This review of the For alter Act and its legislative history leads to several conclusions: Congress was uncertain of its own powers respecting Puerto Rico and of the extent to which the Constitution applied there. At the same time, it recognized, at least implicitly, that the ultimate resolution of these questions was the responsibility of this Court. S. Rep. No. 249, pp. 9-12; H. R. Rep. No. 249, pp. 9-15, 25-28. Thus Congress appears to have left the question of the personal rights to be accorded to the inhabitants of Puerto Rico to orderly development by this Court and to whatever further provision Congress itself might make for them. The grant of jurisdiction to the District Court in Puerto Rico, nevertheless, appeared to be sufficiently broad to permit redress of deprivations of those rights by persons acting under color of territorial law. See Insular Police Comm’n v. Lopez, 160 F. 2d 673, 676-677 (CA1), cert. denied, 331 U. S. 855 (1947). Nothing in the language of § 34 of the Foraker Act precluded the grant of ju[591]*591risdiction accorded the earlier territorial courts by Rev. Stat. § 1910, and its language, containing no limitations, cautions us against reading into it an exception not supported by persuasive evidence in the legislative history.

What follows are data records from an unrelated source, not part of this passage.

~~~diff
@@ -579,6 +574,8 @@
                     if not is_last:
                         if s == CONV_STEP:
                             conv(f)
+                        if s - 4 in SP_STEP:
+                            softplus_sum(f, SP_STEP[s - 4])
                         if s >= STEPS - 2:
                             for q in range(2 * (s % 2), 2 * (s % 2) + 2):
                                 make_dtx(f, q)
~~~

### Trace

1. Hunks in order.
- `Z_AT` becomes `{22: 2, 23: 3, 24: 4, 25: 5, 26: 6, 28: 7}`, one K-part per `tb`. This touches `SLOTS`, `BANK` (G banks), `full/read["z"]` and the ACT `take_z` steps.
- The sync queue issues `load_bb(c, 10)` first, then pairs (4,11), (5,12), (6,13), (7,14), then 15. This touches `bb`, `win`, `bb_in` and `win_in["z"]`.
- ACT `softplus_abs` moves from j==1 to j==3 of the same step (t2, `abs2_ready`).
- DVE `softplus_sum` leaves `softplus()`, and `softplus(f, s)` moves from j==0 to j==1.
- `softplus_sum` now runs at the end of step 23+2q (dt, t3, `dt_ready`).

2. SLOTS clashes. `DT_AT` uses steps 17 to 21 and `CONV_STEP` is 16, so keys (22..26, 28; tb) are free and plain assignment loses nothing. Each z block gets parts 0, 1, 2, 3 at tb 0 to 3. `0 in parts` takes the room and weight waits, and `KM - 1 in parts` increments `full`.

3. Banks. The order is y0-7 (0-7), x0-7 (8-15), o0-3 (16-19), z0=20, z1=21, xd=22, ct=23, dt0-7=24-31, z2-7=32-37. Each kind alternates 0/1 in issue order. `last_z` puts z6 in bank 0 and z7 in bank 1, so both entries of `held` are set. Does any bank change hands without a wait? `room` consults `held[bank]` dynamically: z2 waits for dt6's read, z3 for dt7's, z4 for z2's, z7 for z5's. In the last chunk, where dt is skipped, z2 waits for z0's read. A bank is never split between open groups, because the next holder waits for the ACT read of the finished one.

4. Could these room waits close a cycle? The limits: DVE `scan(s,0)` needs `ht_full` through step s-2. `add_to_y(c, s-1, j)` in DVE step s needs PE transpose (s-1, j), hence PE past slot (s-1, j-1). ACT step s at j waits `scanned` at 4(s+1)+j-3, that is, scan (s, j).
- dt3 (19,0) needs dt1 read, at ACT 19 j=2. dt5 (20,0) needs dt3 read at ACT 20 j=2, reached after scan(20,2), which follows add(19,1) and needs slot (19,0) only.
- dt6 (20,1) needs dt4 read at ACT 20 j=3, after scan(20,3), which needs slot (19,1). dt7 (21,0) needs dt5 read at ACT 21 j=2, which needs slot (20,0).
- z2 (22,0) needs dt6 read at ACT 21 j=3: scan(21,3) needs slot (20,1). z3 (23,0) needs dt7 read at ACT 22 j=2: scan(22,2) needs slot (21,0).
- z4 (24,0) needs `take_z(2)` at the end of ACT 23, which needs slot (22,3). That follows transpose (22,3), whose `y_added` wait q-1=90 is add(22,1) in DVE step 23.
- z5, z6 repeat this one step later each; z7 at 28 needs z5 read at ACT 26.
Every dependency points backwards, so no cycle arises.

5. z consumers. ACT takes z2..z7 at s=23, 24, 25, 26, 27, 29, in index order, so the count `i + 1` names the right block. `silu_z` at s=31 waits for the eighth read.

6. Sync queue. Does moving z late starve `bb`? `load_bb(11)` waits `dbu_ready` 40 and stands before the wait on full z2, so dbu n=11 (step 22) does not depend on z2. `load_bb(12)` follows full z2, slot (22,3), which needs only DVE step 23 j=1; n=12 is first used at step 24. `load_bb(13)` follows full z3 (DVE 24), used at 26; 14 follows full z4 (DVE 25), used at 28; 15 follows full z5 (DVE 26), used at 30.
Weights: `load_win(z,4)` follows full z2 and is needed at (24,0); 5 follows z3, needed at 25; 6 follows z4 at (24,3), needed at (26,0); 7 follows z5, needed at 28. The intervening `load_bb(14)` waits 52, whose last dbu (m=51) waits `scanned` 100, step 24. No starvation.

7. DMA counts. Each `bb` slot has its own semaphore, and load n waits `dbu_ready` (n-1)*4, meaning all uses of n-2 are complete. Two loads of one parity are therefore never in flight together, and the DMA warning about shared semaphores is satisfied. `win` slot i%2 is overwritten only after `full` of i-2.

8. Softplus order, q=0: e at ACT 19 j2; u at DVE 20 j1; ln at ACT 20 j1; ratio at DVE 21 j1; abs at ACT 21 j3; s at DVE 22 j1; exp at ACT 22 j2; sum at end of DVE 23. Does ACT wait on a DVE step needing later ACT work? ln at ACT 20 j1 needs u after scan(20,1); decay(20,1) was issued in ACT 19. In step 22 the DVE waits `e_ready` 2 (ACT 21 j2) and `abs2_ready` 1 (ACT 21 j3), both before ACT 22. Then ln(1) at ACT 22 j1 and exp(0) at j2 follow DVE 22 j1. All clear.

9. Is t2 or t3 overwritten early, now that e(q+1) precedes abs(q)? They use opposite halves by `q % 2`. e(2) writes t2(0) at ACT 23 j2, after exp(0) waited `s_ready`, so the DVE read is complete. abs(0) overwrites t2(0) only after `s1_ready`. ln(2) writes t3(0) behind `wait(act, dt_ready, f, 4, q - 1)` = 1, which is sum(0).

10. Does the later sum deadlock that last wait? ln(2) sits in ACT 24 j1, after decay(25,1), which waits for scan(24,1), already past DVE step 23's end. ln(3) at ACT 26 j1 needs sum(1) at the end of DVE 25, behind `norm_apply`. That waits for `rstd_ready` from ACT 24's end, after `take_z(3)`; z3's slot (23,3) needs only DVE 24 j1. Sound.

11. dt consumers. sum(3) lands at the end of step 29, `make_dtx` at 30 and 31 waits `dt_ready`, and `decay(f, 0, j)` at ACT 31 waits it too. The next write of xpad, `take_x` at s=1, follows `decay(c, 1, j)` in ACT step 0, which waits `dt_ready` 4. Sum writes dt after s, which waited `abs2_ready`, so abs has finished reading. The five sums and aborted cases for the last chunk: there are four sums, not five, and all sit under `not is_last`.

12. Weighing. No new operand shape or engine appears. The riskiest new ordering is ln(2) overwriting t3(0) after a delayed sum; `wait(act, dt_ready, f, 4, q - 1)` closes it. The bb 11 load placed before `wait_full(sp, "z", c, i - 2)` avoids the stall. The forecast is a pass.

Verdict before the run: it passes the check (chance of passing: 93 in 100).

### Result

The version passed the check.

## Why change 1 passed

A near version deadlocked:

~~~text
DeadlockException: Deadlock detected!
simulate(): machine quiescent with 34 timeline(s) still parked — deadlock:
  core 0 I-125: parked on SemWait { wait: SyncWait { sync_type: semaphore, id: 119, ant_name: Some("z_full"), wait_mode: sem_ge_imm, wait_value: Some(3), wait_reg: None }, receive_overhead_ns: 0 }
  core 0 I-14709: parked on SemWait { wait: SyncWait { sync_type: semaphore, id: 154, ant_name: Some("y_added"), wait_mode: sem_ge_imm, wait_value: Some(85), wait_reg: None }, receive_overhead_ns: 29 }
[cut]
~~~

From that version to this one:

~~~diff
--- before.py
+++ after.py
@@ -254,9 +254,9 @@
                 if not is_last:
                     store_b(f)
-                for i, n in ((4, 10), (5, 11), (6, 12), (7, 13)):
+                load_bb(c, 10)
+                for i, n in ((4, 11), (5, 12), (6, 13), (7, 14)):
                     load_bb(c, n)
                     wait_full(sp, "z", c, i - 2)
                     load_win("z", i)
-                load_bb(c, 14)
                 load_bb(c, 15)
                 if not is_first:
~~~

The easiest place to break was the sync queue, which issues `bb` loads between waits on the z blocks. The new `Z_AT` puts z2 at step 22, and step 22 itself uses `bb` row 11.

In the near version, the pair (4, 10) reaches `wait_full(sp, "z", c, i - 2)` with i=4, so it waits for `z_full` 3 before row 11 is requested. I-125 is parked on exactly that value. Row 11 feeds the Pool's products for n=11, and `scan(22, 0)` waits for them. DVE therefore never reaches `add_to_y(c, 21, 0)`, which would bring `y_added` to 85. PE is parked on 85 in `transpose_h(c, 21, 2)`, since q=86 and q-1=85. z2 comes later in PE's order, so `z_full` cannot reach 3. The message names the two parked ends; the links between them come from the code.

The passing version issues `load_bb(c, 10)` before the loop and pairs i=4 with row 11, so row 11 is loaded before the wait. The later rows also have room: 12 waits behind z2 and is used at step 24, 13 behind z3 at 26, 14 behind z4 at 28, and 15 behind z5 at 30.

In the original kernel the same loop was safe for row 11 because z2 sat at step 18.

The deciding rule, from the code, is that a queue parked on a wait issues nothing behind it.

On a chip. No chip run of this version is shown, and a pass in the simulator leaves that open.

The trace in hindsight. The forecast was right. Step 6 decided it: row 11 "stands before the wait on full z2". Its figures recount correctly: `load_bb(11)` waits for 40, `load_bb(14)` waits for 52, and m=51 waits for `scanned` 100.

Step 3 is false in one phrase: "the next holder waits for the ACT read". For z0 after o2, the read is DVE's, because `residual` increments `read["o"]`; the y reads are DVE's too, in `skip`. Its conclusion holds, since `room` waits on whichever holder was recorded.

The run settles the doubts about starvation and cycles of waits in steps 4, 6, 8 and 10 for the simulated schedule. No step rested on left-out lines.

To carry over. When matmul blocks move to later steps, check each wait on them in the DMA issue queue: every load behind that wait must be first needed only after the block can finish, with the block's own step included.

Subsequent legislation respecting Puerto Rico tends to support the conclusion that uncertainty over the application of the Constitution did not lead Congress to deprive the inhabitants of Puerto Rico of a federal forum for vindication of whatever rights did exist. In the Organic Act of 1917, sometimes known as the Jones Act, 39 Stat. 951, Congress made more explicit the jurisdiction of the Federal District Court by according it “jurisdiction of all cases cognizable in the district courts of the United States,” § 41, 39 Stat. 965; generally granted Puerto Rico citizens United States citizenship, § 5, 39 Stat. 953; and codified for Puerto Rico a bill of rights, § 2, 39 Stat. 951. This bill of rights, which remained in effect until 1952, provided Puerto Ricans with nearly all the personal guarantees found in the United States Constitution.23 The very first provision, for example, read: “That no law shall be enacted in Porto Rico which shall deprive any person of life, liberty, or property without due process of law, or deny to any person therein the equal protection of the laws.” These words are almost identical with the language of the Fourteenth Amendment; and when Congress selected them, it must have done so with the Fourteenth Amendment [592]*592in mind and with a view to further development by this Court of the doctrines embodied in it. See Kepner v. United States, 195 U. S. 100, 124 (1904). In its passage of the Jones Act, Congress clearly set the stage for the federal court in Puerto Rico to enforce the provisions of § 1983’s predecessor (Rev. Stat. § 1979) which prohibited the deprivation “under color of any statute, ordinance, regulation, custom, or usage, of any . . . Territory ... of any rights, privileges, or immunities secured by the Constitution and laws.” See Munoz v. Porto Rico Ry. Light & Power Co., 83 F. 2d 262, 26A-266 (CA1), cert. denied, 298 U. S. 689 (1936).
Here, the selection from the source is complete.